By Stephen Culp
NEW YORK (Reuters) -U.S. stocks advanced on Monday as market participants looked ahead to this week’s slew of megacap earnings, economic data and the Federal Reserve’s monetary policy meeting.
All three major U.S. stock indexes advanced, with the tech-laden Nasdaq enjoying the largest percentage gain.
The S&P 500 notched yet another record closing high.
With the bellwether index up 3.3% so far in the first month of 2024, BlackRock raised its overall U.S. stocks view to “overweight” from “neutral.”
“Today is the calm before the storm,” said Ryan Detrick, chief market strategist at Carson Group in Omaha. “This is a truly headline-driven week, with earnings, the Fed, the jobs report and ongoing geopolitical uncertainties.”
“So with stocks at all time high, if we see any disappointments that could upset the apple cart and cause some well-deserved volatility,” Detrick added.
A spate of earnings from high profile tech and tech-adjacent momentum stocks waits in the wings, starting on Tuesday with Alphabet Inc and Microsoft Corp, Qualcomm Inc and Wednesday and culminating on Thursday with Apple Inc, Amazon.com and Meta Platforms Inc.
Other closely watched results include General Motors Inc on Tuesday, Boeing Co on Thursday, with oil supermajors Exxon Mobil Corp and Chevron Corp wrapping up the week on Friday.
The Federal Open Markets Committee is scheduled to convene on Tuesday for its two-day monetary policy meeting, at which its voting members are widely expected to leave the key Fed funds target rate unchanged at 5.25% to 5.50%.
“Powell is probably going to be somewhat cautious. The Fed doesn’t want to be burned by inflation, and will push back on the (expected) March cut as a near certainty,” Detrick said.
Fed Chair Jerome Powell and other policymakers have warned not to expect interest rate cuts before inflation cools down to its average 2% annual target, but have also vowed to remain agile as they respond to economic data.

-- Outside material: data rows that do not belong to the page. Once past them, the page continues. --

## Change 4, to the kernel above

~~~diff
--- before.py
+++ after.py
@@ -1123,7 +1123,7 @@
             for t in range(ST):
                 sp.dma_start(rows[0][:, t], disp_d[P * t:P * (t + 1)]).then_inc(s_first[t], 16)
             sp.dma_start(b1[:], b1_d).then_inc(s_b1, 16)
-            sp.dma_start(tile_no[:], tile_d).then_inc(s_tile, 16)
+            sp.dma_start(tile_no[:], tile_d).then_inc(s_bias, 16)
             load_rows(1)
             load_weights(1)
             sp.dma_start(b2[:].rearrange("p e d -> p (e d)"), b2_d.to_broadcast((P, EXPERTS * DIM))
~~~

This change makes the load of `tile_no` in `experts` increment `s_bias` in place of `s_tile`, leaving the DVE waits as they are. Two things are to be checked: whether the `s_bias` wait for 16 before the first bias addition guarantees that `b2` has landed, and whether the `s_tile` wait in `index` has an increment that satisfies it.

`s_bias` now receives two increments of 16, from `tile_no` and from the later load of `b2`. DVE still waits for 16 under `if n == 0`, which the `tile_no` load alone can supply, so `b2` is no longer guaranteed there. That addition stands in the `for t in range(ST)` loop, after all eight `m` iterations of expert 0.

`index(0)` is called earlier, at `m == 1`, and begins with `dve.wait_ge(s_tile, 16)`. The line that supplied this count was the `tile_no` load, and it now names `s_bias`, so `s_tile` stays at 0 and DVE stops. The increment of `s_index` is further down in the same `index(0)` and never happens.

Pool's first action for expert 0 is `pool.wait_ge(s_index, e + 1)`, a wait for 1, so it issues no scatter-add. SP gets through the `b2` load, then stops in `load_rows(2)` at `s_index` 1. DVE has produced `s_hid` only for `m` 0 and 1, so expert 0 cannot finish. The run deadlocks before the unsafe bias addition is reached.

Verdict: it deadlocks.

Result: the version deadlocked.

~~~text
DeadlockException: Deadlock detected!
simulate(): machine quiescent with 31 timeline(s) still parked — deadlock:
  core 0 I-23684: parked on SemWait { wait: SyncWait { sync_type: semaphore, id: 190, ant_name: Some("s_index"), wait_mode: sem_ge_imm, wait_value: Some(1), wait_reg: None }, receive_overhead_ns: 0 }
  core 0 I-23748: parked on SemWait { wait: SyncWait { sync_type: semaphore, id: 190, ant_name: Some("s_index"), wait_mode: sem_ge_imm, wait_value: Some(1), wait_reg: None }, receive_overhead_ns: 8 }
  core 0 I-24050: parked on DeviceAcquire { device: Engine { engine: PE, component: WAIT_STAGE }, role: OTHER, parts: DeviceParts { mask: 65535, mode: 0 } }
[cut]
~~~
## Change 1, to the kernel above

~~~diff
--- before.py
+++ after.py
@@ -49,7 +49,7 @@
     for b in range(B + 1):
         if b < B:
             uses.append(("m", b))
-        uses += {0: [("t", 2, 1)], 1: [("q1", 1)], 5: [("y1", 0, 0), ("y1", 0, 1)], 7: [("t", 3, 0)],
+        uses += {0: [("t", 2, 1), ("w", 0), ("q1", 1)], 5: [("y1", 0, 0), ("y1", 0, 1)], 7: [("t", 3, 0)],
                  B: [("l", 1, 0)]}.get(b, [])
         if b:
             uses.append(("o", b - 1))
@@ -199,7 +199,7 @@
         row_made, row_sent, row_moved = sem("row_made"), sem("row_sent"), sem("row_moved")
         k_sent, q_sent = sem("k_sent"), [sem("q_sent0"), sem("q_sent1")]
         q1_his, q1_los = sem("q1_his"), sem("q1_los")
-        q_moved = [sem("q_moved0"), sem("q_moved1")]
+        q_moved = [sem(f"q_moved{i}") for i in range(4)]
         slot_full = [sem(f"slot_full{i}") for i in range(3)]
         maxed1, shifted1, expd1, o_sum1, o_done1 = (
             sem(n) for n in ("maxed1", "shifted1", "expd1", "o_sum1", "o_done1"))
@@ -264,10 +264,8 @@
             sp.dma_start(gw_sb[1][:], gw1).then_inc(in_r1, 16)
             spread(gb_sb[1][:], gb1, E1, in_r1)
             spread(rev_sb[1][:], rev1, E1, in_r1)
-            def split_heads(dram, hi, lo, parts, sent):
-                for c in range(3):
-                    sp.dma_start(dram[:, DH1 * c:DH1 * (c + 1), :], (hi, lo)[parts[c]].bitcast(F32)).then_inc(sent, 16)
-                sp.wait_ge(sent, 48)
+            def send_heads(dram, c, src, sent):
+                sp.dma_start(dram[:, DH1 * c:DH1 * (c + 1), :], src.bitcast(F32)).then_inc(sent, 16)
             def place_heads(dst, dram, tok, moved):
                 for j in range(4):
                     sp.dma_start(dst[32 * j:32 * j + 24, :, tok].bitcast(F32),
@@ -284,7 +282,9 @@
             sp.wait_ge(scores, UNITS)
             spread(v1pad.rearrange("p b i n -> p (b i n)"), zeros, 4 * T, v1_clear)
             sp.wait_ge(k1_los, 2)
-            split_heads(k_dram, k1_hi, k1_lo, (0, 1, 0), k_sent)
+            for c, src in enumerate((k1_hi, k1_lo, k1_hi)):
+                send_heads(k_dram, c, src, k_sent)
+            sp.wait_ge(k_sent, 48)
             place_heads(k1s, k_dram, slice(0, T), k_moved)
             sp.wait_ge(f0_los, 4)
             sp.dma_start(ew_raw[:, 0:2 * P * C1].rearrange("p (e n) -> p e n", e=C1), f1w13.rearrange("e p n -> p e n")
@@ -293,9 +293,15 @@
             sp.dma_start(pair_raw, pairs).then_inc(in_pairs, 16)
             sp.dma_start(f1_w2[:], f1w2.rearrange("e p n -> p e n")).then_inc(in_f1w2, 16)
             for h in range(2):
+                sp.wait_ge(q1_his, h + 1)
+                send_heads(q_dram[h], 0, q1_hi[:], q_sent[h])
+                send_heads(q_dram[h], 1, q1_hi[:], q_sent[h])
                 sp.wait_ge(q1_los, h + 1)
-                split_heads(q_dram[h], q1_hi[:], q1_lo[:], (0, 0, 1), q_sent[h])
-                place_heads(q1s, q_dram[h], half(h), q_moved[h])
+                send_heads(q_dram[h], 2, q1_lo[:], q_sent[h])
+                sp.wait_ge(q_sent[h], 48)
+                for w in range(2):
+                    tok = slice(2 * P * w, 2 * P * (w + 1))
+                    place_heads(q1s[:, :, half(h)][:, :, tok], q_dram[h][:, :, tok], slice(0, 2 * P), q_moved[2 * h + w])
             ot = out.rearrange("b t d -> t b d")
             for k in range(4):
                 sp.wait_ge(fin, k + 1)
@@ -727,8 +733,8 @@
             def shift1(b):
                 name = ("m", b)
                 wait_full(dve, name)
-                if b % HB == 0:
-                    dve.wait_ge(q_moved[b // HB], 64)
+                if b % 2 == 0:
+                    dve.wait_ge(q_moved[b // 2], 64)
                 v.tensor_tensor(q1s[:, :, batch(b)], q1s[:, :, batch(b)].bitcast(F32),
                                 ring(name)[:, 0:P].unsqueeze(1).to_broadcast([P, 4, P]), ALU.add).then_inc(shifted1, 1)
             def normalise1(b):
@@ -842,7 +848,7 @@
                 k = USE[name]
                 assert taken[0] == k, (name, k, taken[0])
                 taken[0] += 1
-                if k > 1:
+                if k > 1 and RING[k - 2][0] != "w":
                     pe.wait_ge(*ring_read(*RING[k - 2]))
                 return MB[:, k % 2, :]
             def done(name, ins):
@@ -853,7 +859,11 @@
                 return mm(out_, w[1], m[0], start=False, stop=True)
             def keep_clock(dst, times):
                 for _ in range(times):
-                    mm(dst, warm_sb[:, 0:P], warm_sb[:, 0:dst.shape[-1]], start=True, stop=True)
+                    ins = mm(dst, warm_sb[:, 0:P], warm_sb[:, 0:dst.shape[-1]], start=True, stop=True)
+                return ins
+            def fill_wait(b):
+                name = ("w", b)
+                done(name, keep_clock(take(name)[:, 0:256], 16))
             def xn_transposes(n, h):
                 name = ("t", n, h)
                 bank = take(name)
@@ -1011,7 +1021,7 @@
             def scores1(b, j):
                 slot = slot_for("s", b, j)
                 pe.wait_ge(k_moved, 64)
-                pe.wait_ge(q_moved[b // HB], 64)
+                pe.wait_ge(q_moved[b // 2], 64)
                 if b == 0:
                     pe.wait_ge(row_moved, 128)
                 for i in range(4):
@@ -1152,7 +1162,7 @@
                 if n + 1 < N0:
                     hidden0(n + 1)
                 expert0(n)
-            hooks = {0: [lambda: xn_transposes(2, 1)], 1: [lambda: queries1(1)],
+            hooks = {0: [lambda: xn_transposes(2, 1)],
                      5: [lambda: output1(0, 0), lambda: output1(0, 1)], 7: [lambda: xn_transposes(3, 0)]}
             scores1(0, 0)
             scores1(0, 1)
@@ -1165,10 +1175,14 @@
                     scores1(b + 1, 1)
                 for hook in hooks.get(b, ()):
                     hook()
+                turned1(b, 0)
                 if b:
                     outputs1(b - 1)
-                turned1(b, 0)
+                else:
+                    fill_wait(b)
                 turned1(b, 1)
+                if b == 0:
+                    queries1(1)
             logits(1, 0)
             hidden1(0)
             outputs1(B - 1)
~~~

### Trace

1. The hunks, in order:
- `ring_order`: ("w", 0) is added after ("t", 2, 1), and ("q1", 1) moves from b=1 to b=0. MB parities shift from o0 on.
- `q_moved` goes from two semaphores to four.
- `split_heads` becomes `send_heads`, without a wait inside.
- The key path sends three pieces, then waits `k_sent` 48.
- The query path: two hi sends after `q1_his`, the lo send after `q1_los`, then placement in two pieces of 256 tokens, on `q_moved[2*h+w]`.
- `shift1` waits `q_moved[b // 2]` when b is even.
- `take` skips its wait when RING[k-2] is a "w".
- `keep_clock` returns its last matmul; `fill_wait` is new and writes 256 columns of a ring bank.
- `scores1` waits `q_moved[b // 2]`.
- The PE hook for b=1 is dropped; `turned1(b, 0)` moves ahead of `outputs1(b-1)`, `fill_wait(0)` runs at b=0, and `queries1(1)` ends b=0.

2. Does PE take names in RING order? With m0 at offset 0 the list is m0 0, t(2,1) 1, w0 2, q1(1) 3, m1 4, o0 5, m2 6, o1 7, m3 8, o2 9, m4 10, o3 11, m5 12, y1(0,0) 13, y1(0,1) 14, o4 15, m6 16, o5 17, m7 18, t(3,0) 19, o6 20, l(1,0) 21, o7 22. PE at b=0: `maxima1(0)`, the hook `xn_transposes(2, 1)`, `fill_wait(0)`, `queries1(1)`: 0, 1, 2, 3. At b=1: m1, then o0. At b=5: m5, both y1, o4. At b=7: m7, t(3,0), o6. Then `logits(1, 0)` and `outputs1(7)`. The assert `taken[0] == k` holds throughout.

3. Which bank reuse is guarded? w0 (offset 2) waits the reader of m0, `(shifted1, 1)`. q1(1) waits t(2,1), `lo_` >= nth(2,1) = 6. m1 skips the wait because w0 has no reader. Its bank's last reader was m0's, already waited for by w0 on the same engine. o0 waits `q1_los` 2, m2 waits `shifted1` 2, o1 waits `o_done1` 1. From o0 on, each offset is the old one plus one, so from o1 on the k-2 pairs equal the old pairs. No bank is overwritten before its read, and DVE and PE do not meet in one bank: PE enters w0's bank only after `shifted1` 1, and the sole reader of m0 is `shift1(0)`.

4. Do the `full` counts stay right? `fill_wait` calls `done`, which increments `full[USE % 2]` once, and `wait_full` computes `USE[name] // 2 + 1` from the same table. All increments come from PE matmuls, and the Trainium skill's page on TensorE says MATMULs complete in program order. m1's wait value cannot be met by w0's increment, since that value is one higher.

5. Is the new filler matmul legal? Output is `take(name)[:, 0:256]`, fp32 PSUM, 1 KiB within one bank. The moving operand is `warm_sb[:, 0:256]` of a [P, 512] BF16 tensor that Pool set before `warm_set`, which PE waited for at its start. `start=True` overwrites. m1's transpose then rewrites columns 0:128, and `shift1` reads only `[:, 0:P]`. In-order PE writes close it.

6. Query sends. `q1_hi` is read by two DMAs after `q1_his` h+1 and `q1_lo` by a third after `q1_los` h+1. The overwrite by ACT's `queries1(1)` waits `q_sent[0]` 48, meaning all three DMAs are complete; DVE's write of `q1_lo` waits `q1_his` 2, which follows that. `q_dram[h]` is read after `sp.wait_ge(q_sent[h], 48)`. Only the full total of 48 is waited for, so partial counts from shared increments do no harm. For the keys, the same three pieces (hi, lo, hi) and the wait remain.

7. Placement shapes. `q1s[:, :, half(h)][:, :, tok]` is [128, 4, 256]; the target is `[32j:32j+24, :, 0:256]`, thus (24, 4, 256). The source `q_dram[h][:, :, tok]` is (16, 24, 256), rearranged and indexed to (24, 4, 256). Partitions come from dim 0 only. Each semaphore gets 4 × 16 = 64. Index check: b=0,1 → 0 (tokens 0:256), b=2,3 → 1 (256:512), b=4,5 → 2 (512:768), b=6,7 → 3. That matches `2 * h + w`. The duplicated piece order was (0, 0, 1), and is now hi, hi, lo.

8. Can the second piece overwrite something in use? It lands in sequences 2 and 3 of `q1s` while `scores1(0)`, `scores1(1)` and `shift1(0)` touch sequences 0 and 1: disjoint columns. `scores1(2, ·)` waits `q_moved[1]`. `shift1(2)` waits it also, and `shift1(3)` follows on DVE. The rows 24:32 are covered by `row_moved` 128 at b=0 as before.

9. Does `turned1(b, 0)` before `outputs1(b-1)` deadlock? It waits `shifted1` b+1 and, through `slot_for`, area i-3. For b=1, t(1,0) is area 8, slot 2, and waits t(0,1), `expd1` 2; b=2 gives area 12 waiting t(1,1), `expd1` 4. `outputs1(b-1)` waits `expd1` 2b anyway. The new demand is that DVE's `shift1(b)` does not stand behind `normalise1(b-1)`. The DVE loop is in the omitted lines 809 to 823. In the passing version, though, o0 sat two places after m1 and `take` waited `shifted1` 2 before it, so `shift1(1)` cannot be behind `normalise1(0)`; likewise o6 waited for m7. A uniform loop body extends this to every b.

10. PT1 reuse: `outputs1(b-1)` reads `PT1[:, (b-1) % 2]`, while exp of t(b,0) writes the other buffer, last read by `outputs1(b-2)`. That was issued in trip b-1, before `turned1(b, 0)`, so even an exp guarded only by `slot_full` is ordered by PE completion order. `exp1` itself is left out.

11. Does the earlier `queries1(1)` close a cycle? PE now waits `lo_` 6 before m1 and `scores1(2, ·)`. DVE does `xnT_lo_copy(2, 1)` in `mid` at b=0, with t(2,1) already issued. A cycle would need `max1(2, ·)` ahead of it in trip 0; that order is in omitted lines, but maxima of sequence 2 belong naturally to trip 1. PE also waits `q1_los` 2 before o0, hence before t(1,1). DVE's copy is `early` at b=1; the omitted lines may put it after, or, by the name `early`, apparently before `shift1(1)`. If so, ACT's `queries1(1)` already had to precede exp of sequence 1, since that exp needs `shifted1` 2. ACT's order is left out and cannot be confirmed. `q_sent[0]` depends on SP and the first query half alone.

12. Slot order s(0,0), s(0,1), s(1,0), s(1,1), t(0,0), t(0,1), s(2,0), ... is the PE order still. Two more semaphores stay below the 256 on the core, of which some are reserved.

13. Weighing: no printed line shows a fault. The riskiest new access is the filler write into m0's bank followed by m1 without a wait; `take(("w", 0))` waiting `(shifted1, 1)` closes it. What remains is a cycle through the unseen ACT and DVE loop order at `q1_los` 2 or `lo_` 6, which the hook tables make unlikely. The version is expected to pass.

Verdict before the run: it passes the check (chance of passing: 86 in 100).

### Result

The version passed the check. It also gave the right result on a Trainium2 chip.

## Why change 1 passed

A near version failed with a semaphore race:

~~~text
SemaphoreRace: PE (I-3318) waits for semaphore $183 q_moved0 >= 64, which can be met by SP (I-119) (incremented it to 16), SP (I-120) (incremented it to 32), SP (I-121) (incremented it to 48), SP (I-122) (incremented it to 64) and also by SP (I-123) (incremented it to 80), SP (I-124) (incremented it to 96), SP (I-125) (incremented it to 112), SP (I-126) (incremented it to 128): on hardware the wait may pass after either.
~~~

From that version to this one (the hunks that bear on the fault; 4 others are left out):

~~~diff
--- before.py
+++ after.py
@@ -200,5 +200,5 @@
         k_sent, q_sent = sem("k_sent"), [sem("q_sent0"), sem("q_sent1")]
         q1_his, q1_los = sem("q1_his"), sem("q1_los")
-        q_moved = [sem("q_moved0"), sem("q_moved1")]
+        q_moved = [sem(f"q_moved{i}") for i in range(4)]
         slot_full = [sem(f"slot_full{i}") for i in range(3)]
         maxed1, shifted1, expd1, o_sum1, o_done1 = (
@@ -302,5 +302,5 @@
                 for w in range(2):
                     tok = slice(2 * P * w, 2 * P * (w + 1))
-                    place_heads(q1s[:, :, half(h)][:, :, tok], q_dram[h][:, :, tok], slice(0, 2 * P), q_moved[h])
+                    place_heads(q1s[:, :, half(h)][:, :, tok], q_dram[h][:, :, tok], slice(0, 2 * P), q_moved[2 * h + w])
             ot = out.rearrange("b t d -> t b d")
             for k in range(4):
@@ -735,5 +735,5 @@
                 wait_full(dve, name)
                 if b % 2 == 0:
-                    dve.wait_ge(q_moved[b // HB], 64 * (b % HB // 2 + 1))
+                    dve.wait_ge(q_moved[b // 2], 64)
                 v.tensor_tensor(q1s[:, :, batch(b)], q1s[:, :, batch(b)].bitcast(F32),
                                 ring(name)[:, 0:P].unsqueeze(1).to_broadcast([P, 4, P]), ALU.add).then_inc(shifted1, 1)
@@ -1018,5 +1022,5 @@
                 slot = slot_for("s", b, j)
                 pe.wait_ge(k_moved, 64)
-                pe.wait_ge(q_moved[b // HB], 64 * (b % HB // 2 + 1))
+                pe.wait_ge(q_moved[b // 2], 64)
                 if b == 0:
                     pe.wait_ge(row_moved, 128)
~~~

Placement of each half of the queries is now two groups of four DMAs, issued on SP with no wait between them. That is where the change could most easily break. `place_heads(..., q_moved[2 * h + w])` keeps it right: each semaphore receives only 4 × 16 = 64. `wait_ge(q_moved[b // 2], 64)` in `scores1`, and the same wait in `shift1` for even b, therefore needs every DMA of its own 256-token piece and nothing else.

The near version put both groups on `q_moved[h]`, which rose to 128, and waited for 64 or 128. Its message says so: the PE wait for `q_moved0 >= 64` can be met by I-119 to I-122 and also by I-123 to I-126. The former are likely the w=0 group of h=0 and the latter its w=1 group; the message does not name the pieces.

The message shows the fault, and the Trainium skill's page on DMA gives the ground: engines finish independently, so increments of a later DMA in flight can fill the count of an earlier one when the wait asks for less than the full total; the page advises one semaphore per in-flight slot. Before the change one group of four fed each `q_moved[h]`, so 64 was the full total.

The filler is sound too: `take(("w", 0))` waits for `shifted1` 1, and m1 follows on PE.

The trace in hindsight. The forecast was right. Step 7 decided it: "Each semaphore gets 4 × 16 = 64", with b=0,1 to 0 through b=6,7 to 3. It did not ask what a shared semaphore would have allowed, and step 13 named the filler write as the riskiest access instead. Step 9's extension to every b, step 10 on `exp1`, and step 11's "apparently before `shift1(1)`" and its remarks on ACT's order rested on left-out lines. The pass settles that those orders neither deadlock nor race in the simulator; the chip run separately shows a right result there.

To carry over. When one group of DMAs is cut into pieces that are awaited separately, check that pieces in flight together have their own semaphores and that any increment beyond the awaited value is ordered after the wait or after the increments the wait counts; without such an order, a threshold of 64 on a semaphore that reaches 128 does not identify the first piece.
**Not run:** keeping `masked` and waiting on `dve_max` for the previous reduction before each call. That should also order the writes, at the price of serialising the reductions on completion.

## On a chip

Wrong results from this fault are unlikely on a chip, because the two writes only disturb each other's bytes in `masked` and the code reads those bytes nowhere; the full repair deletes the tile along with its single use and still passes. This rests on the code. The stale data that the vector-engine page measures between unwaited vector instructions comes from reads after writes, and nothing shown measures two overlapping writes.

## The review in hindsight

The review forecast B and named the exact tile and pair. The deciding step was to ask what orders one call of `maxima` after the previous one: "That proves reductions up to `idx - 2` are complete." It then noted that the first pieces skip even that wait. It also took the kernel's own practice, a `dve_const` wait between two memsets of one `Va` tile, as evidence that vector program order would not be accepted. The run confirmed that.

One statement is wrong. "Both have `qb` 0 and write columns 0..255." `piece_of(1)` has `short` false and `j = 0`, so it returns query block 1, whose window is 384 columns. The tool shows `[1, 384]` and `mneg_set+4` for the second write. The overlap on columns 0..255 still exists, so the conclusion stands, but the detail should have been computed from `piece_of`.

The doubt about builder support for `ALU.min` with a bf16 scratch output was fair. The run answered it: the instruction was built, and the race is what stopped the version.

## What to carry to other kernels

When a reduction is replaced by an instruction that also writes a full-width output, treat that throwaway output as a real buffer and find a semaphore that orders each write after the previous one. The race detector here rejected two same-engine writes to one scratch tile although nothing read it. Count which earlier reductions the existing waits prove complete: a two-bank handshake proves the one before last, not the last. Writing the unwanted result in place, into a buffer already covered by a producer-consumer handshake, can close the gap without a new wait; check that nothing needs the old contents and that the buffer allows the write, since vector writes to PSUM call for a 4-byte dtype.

This week’s roster of economic reports includes the labor market, with the Job Openings and Labor Turnover Survey, ADP, fourth-quarter employment costs, productivity, and planned layoffs, and the January employment report on Friday.
Case-Shiller home prices, consumer confidence, the Institute for Supply Management’s purchasing managers’ index, construction spending and factory orders are also on deck.
Robust economic data of late – particularly last week’s strong gross domestic product and personal consumption expenditures data – have simultaneously calmed fears of imminent recession and tossed cold water on hopes that the Fed would begin cutting interest rates as soon as March.
The Dow Jones Industrial Average rose 224.02 points, or 0.59%, to 38,333.45. The S&P 500 gained 36.96 points, or 0.76%, at 4,927.93 and the Nasdaq Composite advanced 172.68 points, or 1.12%, to 15,628.04.
Ten of the 11 S&P 500 sector indexes rose, led by consumer discretionary, up 1.37%, followed by a 0.97% gain in information technology.
Energy sector was the sole declining sector.
Tesla Inc surged 4.2% after the electric car maker revealed capex plans.
Robot vacuum maker iRobot slid 8.8% as the company and Amazon scrapped merger plans in the face of opposition from EU antitrust regulators.
Meta Platforms rose 1.7% after brokerage Jefferies raised its target price on the stock to $455 from $425.
Warner Bros Discovery lost 1.2% as brokerage Wells Fargo downgraded the streaming platform to “equal weight” from “overweight.”
Financial technology firm SoFi Technologies jumped 20.2% after posting a fourth-quarter profit.
Stocks on the NYSE scored 397 new highs and 50 new lows.
On the Nasdaq 2,975 stocks rose and 1,314 fell as advancing issues outnumbered decliners by a roughly 2.3-to-1 ratio.
The S&P 500 posted 45 new 52-week highs and no new lows while the Nasdaq recorded 226 new highs and 101 new lows.
Volume on U.S. exchanges was relatively light, with 10.3 billion shares traded, compared to an average of 11.5 billion shares over the previous 20 sessions.